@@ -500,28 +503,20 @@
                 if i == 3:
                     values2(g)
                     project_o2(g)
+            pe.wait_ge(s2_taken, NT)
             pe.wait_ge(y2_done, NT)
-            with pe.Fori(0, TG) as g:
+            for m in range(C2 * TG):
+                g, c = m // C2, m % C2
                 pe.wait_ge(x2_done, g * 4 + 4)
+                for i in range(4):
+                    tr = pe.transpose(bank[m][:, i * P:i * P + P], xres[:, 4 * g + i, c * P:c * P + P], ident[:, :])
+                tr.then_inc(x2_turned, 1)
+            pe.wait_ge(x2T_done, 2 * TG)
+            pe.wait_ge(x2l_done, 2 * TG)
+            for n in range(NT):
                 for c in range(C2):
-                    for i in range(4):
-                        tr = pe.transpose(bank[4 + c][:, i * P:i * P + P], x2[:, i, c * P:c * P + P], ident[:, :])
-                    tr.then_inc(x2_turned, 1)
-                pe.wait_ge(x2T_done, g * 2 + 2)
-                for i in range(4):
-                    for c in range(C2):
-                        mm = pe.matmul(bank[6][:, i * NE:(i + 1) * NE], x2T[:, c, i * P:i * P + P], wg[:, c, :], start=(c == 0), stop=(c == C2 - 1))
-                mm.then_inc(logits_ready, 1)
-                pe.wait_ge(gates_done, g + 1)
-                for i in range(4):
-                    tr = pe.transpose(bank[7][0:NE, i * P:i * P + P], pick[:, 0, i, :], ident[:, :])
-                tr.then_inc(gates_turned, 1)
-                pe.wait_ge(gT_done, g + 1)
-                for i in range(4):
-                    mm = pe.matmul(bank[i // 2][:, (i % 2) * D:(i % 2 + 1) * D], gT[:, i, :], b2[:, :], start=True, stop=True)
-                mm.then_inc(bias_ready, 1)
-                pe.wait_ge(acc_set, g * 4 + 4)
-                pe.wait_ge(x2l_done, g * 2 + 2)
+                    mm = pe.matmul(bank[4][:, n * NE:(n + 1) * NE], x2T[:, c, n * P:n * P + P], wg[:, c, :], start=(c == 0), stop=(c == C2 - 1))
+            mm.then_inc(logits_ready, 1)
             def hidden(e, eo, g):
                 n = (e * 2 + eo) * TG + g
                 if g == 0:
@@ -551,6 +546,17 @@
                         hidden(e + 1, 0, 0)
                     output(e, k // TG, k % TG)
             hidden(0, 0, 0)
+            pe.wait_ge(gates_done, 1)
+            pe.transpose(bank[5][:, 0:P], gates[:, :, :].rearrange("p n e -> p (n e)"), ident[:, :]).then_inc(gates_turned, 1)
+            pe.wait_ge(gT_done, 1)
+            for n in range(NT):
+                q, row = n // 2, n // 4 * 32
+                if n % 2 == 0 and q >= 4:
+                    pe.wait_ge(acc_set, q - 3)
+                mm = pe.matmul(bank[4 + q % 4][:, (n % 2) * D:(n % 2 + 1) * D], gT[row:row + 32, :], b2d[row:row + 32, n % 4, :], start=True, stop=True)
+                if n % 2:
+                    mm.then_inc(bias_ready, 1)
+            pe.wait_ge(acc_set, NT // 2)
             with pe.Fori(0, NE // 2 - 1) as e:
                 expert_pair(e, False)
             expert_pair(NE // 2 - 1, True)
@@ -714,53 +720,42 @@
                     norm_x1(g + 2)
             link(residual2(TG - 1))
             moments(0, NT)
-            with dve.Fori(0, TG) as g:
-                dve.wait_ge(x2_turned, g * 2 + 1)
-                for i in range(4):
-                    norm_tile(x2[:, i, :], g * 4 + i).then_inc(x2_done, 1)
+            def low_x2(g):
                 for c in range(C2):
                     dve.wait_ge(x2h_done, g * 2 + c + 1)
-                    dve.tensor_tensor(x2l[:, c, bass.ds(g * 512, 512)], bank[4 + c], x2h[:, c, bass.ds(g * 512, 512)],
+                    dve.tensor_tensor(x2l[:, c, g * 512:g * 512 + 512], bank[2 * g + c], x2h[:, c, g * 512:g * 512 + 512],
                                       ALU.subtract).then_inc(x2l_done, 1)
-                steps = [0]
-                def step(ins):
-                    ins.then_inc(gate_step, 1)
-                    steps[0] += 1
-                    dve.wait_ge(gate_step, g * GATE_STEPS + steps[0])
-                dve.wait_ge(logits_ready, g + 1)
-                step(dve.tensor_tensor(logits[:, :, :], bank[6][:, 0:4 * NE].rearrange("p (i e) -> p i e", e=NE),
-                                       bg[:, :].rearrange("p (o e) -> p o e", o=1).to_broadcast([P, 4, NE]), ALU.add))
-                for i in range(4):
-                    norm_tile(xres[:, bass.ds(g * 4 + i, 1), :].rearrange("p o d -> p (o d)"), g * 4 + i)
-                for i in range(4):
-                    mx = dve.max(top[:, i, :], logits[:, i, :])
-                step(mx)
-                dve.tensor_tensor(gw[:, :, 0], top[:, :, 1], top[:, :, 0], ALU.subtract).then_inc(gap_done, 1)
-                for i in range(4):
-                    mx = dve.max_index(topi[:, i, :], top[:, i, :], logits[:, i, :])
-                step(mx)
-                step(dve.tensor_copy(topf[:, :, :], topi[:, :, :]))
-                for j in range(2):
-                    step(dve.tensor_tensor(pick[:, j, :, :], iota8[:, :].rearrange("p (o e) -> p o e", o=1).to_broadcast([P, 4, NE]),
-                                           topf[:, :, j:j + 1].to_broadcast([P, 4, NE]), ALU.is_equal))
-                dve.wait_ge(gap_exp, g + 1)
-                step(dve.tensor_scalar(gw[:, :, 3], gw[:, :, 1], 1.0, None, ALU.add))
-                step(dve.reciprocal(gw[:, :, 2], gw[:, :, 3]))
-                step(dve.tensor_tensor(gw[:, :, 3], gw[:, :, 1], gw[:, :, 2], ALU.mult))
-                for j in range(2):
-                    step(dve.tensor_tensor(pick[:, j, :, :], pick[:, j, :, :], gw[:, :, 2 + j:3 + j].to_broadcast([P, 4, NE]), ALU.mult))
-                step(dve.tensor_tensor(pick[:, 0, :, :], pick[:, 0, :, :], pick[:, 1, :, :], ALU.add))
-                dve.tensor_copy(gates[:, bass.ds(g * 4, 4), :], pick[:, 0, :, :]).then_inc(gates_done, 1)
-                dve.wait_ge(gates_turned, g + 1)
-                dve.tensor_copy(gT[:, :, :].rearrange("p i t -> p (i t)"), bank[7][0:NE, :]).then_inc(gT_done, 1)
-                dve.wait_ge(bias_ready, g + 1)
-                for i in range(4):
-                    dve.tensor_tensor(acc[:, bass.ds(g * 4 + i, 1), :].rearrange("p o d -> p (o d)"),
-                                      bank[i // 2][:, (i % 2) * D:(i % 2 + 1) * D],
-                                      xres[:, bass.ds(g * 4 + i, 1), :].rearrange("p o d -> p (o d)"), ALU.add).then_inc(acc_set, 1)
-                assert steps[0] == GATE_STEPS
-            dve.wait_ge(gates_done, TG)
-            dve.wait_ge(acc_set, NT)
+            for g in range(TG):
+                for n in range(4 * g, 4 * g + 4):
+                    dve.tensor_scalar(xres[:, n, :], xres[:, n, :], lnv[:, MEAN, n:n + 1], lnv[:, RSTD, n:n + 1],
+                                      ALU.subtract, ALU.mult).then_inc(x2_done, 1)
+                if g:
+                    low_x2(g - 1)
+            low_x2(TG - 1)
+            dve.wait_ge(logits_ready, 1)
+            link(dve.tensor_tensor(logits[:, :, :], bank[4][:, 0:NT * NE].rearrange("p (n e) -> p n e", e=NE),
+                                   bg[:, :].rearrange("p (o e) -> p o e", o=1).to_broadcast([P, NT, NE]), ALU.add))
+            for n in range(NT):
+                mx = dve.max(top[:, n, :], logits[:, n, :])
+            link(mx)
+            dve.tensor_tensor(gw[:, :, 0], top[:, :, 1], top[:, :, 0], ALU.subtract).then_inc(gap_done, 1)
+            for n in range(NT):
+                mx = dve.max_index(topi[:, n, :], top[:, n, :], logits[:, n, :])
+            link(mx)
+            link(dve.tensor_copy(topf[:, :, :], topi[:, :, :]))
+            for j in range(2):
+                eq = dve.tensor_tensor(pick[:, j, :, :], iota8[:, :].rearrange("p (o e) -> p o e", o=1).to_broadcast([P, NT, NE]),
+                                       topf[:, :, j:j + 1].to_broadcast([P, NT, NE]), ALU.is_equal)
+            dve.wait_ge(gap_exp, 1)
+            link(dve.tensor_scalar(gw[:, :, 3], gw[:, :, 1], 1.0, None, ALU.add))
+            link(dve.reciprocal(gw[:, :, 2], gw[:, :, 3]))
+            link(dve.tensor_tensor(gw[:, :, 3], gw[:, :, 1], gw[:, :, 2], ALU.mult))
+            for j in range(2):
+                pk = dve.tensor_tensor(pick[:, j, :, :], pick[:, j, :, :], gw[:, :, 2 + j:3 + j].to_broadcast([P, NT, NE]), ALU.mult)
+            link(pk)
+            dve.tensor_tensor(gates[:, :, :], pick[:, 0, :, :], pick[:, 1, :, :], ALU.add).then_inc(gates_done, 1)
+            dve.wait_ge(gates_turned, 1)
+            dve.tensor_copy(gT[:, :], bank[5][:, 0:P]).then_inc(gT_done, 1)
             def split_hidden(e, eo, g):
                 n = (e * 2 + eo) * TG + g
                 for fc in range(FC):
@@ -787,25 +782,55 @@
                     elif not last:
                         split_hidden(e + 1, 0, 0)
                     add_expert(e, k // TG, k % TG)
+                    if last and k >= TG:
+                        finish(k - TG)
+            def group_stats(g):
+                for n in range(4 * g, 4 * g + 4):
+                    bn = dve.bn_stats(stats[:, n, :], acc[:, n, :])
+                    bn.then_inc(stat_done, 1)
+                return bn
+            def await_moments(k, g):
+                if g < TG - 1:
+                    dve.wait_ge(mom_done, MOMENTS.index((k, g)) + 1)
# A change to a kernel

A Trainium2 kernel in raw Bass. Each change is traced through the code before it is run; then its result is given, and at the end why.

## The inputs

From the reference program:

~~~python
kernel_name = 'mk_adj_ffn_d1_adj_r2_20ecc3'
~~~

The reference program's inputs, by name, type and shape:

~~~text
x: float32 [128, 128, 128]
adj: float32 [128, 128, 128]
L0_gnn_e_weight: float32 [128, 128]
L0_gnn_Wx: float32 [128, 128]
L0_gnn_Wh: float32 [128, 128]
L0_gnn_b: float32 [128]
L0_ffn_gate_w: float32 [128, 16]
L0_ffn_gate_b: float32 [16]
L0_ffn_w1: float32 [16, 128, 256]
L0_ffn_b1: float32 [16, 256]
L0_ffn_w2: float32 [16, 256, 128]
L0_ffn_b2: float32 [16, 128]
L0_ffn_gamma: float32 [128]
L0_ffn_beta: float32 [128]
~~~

**Activity**
Sift through the material above and copy the lines that contain the word "change".

**Response box**
# A change to a kernel
A Trainium2 kernel in raw Bass. Each change is traced through the code before it is run; then its result is given, and at the end why.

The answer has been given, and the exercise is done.